Other than love for the game, most Division III athletes have very little in common with our Division I counterparts. Third-year guard Nick Paquette however, does have one thing in common with second-year guard Andrew Jones at the University of Texas that will impact them both for the rest of their lives.
Paquette and Jones were both diagnosed with leukemia at the young age of 20 in the midst of promising collegiate basketball careers. Paquette was diagnosed with a rare form of blood cancer, Chronic Myeloid Leukemia, on April 29, 2017. Since then, he has had a hematological response, meaning that his white blood cell count has returned to normal and is still being treated for a molecular response, but he has made great progress.
Jones, however, began his journey just a few weeks ago. Jones is also an NBA prospect averaging 13.5 points for the University of Texas this year. After missing four games with an undisclosed illness, the University of Texas released a statement from his family regarding his diagnosis.

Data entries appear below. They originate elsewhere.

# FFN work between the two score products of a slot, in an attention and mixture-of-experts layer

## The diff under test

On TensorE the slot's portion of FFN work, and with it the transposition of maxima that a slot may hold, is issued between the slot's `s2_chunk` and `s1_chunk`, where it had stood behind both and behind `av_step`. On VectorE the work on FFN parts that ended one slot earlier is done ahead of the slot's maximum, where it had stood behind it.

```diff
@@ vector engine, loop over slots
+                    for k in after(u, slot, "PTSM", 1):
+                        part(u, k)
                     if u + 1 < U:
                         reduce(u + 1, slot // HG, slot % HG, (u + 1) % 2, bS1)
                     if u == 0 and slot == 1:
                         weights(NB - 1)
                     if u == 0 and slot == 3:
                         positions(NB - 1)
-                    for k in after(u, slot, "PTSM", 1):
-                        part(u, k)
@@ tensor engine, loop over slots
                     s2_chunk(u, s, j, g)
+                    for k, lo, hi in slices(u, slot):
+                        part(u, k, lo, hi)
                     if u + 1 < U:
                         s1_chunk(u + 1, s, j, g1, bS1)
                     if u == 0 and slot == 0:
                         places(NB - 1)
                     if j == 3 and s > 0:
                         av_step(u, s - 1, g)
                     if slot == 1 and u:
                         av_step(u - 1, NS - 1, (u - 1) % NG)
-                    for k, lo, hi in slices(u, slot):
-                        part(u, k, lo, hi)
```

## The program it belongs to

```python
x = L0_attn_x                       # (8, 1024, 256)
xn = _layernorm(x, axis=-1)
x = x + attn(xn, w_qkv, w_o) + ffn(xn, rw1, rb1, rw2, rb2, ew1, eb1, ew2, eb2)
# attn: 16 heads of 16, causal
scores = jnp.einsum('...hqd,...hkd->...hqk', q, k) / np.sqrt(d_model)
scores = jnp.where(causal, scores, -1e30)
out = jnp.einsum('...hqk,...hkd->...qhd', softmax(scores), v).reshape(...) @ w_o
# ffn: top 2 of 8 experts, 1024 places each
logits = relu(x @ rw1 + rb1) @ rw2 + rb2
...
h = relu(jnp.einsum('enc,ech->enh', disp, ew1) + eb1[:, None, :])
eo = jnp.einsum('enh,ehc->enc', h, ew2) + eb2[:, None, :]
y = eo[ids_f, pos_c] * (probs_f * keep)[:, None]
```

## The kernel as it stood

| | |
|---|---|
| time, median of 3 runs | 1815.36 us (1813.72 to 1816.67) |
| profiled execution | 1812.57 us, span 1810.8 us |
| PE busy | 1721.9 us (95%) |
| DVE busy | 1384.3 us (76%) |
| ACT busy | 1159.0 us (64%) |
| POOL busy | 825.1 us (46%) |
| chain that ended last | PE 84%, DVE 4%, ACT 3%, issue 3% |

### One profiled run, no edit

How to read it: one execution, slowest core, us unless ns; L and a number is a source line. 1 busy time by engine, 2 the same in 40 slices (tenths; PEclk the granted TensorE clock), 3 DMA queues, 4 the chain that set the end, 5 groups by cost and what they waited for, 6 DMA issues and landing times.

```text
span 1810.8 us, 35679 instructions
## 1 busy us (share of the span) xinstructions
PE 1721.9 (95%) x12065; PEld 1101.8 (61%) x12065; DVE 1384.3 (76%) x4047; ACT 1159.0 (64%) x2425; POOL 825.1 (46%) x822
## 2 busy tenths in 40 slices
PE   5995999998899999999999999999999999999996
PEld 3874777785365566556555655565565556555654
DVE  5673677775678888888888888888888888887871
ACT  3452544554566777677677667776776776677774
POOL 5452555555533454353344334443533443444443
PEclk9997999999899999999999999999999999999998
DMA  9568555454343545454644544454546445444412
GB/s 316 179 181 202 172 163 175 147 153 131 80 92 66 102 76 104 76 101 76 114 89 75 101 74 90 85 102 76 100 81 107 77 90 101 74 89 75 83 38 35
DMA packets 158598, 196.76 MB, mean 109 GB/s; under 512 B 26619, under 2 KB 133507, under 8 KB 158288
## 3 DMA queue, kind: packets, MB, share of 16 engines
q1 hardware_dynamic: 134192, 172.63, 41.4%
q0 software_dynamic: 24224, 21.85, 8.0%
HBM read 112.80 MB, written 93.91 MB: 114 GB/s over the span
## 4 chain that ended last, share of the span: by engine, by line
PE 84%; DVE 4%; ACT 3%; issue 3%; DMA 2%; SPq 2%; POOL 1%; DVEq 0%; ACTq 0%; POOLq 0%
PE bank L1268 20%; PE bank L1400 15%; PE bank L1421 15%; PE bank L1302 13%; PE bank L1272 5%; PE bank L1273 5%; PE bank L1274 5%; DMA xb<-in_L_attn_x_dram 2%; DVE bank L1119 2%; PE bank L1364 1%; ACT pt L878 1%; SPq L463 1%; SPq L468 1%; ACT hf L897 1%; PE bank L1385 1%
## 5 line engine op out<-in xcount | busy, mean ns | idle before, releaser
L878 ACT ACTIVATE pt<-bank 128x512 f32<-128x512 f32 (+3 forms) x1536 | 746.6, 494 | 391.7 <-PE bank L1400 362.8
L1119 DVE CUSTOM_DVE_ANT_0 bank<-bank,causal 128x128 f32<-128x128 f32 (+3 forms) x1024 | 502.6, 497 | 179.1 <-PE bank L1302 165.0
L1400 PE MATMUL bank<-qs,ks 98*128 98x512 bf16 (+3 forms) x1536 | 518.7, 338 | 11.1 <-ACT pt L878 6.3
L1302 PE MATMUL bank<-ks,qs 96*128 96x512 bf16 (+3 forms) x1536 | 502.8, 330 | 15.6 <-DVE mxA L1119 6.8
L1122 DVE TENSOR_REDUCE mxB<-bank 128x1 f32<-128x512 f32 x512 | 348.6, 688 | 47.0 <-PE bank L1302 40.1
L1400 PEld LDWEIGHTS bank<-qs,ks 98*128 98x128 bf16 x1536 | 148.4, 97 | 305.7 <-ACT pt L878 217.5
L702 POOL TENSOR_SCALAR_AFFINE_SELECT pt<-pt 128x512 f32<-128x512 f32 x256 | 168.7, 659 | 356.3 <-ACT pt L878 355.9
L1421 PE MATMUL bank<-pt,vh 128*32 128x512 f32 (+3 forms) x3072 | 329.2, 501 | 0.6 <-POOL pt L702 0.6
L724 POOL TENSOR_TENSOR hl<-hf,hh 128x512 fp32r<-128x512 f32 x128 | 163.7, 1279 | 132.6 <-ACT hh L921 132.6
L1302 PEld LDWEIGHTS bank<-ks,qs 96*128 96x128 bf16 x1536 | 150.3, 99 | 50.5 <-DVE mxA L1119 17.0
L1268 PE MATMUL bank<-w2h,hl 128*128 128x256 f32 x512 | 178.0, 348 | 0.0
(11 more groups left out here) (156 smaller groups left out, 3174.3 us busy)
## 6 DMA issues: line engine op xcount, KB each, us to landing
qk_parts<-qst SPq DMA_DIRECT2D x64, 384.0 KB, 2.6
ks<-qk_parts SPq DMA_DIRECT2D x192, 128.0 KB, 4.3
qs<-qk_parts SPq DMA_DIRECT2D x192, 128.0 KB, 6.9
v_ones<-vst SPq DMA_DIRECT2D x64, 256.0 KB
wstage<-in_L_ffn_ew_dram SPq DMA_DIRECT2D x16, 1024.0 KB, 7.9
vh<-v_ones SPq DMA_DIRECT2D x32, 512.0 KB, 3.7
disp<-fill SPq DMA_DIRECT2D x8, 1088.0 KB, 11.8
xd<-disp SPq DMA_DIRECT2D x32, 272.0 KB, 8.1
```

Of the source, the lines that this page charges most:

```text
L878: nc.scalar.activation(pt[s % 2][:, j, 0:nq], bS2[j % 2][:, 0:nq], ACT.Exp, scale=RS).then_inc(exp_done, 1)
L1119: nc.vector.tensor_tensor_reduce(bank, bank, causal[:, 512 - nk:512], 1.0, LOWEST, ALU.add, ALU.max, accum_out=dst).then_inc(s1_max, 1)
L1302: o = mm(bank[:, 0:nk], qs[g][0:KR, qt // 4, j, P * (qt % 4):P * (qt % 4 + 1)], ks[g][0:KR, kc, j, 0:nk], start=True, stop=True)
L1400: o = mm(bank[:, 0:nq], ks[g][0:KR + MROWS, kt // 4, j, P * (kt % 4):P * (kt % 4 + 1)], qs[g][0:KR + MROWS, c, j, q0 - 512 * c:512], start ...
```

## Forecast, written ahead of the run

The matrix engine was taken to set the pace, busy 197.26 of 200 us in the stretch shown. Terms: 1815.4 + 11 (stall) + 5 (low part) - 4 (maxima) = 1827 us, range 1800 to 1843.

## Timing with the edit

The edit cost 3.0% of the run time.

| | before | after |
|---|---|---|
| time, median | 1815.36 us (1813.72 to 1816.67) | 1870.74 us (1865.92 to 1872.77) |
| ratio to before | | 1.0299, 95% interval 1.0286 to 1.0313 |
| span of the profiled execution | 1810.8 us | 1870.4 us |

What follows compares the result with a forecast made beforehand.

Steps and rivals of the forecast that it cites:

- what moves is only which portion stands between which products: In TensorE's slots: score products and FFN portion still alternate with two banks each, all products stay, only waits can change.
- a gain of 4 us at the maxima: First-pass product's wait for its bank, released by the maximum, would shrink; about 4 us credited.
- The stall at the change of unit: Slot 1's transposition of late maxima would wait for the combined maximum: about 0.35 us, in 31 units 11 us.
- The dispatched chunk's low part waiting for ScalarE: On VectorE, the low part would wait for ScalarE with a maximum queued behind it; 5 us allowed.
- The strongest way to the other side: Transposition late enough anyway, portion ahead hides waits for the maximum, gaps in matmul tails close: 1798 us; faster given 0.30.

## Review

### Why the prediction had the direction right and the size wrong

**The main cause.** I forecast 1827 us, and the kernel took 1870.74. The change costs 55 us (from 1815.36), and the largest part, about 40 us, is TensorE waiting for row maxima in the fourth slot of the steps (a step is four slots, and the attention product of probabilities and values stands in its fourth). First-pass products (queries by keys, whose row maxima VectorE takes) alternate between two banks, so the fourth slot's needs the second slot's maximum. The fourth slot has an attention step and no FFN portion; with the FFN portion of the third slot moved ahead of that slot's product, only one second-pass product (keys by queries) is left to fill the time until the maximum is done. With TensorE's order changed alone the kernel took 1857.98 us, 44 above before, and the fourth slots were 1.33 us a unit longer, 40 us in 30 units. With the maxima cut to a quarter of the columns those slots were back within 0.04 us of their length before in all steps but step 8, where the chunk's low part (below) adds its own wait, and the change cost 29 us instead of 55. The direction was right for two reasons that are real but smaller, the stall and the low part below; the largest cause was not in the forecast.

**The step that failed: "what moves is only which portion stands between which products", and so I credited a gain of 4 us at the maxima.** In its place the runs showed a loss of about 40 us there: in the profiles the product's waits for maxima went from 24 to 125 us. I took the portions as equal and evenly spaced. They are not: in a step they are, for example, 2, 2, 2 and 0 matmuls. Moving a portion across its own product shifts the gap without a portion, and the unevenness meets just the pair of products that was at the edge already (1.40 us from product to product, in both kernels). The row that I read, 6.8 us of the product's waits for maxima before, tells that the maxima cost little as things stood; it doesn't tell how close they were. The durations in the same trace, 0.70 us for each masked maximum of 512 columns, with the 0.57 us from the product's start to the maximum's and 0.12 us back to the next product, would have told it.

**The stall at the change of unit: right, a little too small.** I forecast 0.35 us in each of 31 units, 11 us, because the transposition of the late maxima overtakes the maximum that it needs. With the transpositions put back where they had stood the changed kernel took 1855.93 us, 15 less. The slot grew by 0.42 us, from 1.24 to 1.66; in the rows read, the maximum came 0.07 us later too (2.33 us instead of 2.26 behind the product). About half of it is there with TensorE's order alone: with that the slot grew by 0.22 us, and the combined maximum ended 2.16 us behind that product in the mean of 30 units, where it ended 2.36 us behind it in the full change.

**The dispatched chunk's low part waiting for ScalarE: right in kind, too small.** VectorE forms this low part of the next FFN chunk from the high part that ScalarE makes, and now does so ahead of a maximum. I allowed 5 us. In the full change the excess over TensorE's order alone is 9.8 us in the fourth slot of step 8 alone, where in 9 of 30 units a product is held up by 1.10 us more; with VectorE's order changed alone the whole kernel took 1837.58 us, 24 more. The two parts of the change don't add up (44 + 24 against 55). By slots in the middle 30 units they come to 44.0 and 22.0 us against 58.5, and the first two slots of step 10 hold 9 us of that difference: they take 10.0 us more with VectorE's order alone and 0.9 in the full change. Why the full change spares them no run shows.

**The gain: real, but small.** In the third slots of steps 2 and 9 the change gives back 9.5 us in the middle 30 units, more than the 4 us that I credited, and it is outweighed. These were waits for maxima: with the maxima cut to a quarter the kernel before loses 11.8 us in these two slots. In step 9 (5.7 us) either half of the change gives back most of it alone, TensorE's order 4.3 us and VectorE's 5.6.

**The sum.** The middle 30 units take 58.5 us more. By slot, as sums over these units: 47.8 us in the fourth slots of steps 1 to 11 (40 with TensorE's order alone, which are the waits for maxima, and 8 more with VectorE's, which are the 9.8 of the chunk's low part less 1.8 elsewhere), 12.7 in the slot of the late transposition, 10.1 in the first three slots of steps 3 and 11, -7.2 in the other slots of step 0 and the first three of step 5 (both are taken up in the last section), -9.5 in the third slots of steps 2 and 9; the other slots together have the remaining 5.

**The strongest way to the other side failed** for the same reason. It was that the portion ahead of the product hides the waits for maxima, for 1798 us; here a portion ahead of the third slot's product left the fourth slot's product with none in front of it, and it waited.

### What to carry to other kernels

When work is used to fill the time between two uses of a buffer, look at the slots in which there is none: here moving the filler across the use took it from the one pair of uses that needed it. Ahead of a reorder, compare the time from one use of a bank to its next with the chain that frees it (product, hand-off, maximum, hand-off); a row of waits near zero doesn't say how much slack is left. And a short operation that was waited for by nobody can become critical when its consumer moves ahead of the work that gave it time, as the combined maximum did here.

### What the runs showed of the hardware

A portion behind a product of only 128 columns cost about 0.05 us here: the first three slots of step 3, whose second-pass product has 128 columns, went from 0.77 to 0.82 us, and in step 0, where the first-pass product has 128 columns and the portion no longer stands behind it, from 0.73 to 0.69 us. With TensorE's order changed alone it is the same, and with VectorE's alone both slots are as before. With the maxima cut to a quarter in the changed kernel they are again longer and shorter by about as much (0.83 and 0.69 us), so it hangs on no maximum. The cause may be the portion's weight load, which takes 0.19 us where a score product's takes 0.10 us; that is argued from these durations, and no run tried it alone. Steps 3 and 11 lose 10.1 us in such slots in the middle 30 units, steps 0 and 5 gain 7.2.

“We know Andrew’s a fighter with a strong family and our thoughts, prayers and support are fully behind them,” Texas athletic director Chris Del Conte said according to CBS Sports. “At the University of Texas, we will do everything in our power to provide all of the resources we can to assist Andrew and his family.”

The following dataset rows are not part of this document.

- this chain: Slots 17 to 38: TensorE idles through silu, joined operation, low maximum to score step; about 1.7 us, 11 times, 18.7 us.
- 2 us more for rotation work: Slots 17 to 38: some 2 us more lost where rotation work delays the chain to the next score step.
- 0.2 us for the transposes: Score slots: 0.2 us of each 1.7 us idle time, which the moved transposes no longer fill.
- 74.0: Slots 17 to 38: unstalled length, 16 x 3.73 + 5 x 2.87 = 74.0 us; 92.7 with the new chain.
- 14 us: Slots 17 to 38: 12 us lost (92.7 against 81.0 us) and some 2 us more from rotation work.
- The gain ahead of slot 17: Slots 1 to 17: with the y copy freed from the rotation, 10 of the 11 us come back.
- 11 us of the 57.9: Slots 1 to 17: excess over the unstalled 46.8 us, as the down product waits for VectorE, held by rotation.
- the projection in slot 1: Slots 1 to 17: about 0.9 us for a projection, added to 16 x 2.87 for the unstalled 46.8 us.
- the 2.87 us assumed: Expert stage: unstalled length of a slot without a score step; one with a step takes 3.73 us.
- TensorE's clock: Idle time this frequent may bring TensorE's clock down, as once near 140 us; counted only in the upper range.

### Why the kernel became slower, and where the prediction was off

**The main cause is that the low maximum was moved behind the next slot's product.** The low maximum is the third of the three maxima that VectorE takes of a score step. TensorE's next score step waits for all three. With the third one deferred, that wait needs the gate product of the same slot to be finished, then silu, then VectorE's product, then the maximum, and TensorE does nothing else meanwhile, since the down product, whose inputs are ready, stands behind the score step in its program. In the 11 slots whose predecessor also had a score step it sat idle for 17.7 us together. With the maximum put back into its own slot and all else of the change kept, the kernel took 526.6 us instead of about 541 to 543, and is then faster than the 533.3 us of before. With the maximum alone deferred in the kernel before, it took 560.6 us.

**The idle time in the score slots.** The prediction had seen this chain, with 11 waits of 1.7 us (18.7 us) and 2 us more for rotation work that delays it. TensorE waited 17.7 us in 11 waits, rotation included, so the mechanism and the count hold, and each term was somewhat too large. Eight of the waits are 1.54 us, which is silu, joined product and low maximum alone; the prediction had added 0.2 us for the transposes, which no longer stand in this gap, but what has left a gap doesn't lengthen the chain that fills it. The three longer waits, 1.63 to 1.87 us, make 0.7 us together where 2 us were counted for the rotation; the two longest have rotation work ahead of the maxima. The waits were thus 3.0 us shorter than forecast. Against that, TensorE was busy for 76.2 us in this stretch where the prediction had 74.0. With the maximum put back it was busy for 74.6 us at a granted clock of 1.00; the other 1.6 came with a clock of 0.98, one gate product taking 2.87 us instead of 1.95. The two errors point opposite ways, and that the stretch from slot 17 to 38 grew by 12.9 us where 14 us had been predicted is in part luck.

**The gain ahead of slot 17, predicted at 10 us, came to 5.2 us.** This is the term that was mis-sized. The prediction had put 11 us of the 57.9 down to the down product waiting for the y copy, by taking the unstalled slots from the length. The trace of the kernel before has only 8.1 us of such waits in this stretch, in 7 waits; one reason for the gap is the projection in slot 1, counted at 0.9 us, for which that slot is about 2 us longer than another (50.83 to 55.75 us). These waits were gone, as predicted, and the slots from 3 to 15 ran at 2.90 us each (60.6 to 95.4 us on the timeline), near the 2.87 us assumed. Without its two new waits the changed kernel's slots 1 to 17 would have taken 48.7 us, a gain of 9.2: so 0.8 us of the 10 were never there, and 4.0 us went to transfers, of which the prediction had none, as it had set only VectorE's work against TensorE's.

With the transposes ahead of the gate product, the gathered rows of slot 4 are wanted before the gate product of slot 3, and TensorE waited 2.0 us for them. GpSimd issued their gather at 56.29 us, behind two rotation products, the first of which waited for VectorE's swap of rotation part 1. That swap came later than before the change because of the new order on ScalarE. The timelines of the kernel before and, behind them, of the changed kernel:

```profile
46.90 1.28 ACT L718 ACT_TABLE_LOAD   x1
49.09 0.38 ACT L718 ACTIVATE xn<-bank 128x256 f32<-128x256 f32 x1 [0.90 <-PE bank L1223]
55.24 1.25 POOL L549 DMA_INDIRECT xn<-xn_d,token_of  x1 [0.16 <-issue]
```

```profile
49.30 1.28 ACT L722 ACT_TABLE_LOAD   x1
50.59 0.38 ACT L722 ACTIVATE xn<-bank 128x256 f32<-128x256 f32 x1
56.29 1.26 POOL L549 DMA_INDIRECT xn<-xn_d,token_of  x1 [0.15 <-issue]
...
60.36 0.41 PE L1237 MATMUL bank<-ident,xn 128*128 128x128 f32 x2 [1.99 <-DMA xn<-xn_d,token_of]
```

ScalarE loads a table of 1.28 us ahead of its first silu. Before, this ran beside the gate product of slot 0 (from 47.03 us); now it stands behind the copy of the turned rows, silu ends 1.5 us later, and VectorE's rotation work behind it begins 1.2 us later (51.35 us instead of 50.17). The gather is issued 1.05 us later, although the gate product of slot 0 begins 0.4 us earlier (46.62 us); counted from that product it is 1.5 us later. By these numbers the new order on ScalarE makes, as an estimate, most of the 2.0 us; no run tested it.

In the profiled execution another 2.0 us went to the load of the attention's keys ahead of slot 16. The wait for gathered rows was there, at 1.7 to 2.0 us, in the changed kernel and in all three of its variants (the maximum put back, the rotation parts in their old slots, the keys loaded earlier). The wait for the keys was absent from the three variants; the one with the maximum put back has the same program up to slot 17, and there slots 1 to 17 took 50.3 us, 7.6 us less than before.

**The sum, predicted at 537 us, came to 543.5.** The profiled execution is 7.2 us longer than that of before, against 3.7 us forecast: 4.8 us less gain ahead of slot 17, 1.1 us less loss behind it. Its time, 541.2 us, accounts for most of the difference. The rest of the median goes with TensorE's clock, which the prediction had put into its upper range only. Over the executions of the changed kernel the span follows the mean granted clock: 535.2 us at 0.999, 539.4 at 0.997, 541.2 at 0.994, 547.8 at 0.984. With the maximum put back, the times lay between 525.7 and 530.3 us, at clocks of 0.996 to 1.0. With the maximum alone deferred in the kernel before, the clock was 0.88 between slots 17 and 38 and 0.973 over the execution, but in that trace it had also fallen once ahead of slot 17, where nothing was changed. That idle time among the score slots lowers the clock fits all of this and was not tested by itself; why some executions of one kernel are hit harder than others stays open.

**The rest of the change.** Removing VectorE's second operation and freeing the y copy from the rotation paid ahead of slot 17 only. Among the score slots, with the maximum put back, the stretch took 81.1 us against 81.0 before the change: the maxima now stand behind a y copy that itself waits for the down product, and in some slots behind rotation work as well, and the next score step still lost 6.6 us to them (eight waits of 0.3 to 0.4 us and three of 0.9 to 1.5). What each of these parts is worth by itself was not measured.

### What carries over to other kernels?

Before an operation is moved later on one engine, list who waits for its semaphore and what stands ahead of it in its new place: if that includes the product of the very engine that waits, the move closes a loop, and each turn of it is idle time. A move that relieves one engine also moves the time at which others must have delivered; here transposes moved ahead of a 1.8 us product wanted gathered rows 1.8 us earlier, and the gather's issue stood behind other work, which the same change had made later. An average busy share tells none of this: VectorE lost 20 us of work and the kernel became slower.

Paquette heard about Jones’ case as he was leaving practice one afternoon after he received a text message from his mother, sharing the article. After attempting to contact the University of Texas Athletic Department, Nick’s mother, Roxanne Paquette, got in touch with college basketball writer Jeff Eisenberg at Yahoo Sports in order send a message of hope to Jones and his family.
“The reaction has been terrific so far,” Nick Paquette said. “Everything I’ve been hearing about him is very positive, I’m just trying to share a positive message and everyone I come in contact with is just amazed at how well this is being received.”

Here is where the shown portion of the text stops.